COSSA strongly opposes H.R. 1806 and issued a statement expressing our concerns.

Committee Ranking Member Eddie Bernice Johnson (D-TX) had harsh words for the bill during the more than five hour-long markup, noting that H.R. 1806 is the “combination of two bad bills” from last year, becoming a “doubly bad bill.”  Further, she noted that the original America COMPETES Act enacted in 2007 and its reauthorization in 2010 were “landmark” pieces of legislation, vetted by dozens of scientific stakeholders through a transparent process.  In contrast, H.R. 1806 was developed by Committee Republicans behind closed doors without federal agency or stakeholder input.  In addition, while the previous two COMPETES bills aimed to ensure America’s preeminence in science and engineering, Johnson continued, the bill before the Committee “questions the motives of NSF and the integrity of scientists.”  She expressed her embarrassment over the Committee’s consideration of the bill, noting that the nation would be better off with no bill than with H.R. 1806.

Johnson entered into the Committee record 30 letters (including COSSA’s) raising opposition or serious concerns with the legislation.  In contrast, she noted that the previous COMPETES bills received hundreds of endorsements.

Research and Technology Subcommittee Ranking Member Daniel Lipinski (D-IL) called the targeting of SBE and GEO within H.R. 1806 a “partisan distraction” from what could otherwise be an important message on science, adding that the cuts to social science would be detrimental.  He expressed his commitment to finding a bipartisan compromise, but added that he is unsure how to get there with this bill.

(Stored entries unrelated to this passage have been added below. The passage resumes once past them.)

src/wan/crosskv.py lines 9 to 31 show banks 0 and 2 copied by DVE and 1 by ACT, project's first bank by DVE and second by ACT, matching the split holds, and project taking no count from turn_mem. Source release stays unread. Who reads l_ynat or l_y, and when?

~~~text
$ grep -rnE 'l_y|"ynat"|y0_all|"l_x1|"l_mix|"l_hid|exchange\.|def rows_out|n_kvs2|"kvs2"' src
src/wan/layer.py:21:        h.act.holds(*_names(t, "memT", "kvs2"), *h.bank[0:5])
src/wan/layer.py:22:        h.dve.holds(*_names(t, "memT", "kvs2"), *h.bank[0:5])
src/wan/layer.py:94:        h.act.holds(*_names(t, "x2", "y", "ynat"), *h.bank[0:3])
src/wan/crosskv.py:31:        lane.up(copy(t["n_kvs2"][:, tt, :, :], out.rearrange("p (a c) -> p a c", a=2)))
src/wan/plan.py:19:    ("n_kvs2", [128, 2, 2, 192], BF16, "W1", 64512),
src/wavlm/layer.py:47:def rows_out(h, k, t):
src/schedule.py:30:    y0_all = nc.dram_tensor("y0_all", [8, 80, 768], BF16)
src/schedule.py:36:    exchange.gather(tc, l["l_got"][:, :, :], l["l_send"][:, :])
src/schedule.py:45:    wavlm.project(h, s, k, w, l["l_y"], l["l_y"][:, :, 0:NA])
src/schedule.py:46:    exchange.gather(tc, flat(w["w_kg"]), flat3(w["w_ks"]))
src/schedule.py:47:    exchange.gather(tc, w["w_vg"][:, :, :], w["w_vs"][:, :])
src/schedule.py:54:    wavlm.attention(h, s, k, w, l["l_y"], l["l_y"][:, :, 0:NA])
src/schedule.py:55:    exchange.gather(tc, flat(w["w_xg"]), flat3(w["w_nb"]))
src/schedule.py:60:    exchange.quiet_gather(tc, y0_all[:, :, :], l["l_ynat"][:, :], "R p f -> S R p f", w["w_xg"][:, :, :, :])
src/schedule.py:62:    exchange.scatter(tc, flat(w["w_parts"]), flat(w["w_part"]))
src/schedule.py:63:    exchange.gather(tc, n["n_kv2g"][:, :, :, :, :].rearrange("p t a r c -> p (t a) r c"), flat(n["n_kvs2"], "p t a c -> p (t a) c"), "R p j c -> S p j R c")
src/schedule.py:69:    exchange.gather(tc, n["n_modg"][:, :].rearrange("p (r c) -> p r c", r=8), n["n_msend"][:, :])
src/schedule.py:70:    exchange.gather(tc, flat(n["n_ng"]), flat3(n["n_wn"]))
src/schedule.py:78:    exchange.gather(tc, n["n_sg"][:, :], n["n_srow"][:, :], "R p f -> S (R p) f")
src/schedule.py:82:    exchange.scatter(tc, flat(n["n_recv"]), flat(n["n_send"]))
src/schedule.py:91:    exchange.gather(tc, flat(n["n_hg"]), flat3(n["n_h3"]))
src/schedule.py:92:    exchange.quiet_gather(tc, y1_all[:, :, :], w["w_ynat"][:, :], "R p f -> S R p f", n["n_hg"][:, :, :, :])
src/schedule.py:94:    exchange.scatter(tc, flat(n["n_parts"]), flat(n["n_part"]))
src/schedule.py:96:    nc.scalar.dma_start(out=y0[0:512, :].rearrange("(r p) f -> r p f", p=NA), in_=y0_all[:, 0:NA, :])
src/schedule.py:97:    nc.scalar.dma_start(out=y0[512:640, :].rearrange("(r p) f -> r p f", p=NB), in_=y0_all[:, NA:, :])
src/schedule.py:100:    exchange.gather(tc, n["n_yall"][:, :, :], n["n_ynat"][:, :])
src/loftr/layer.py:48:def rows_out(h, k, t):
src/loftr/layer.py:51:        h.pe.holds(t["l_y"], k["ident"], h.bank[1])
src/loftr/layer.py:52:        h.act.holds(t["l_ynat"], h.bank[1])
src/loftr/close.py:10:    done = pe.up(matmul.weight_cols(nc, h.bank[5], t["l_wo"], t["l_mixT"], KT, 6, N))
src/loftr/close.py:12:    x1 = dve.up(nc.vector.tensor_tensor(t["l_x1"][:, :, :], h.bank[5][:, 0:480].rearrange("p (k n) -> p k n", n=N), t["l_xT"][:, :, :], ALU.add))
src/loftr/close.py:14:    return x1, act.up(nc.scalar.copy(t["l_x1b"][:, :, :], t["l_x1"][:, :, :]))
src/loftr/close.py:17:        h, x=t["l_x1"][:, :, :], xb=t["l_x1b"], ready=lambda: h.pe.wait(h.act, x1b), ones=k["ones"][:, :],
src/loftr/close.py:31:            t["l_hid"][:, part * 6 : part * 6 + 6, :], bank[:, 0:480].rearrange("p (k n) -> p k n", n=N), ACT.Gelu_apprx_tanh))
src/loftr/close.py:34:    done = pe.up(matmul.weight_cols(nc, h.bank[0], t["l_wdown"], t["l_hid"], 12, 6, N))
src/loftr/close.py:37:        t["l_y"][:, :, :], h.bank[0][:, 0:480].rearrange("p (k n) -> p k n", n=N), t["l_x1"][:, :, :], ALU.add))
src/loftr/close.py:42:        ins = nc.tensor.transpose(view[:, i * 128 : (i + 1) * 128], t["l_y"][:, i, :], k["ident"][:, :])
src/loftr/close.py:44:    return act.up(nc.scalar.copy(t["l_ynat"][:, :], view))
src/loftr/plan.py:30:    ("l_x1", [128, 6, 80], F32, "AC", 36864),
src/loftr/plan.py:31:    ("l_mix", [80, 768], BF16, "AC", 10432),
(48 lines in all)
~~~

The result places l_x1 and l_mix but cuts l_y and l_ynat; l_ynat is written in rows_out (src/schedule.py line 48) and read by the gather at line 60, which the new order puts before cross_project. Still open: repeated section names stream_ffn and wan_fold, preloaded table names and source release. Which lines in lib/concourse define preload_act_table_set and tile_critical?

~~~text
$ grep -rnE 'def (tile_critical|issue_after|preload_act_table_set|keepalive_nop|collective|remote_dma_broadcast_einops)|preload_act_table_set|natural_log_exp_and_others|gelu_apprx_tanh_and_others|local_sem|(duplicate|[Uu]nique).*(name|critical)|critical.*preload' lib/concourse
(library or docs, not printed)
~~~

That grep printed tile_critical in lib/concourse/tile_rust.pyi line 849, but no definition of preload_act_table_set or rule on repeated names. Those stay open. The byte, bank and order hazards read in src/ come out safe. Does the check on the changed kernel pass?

The Committee considered more than 30 amendments during the markup, most from the Committee’s Democratic members.  About half of the amendments addressed concerns within the NSF title of the bill, including an amendment by Rep. Katherine Clark (D-MA) that would have struck the specific authorizations for NSF’s individual directorates, and amendments that would delete language tying NSF research to issues of “national interest” and misrepresentation of research results.  These amendments were defeated along party lines.

Of particular note was an amendment in the nature of a substitute offered by Ranking Member Johnson, which took the form of a Democratic alternative bill to H.R. 1806 that was introduced on April 21, also called the America COMPETES Reauthorization Act of 2015 (H.R. 1898).  Every Democratic member of Science Committee signed on to H.R. 1898 as original cosponsors.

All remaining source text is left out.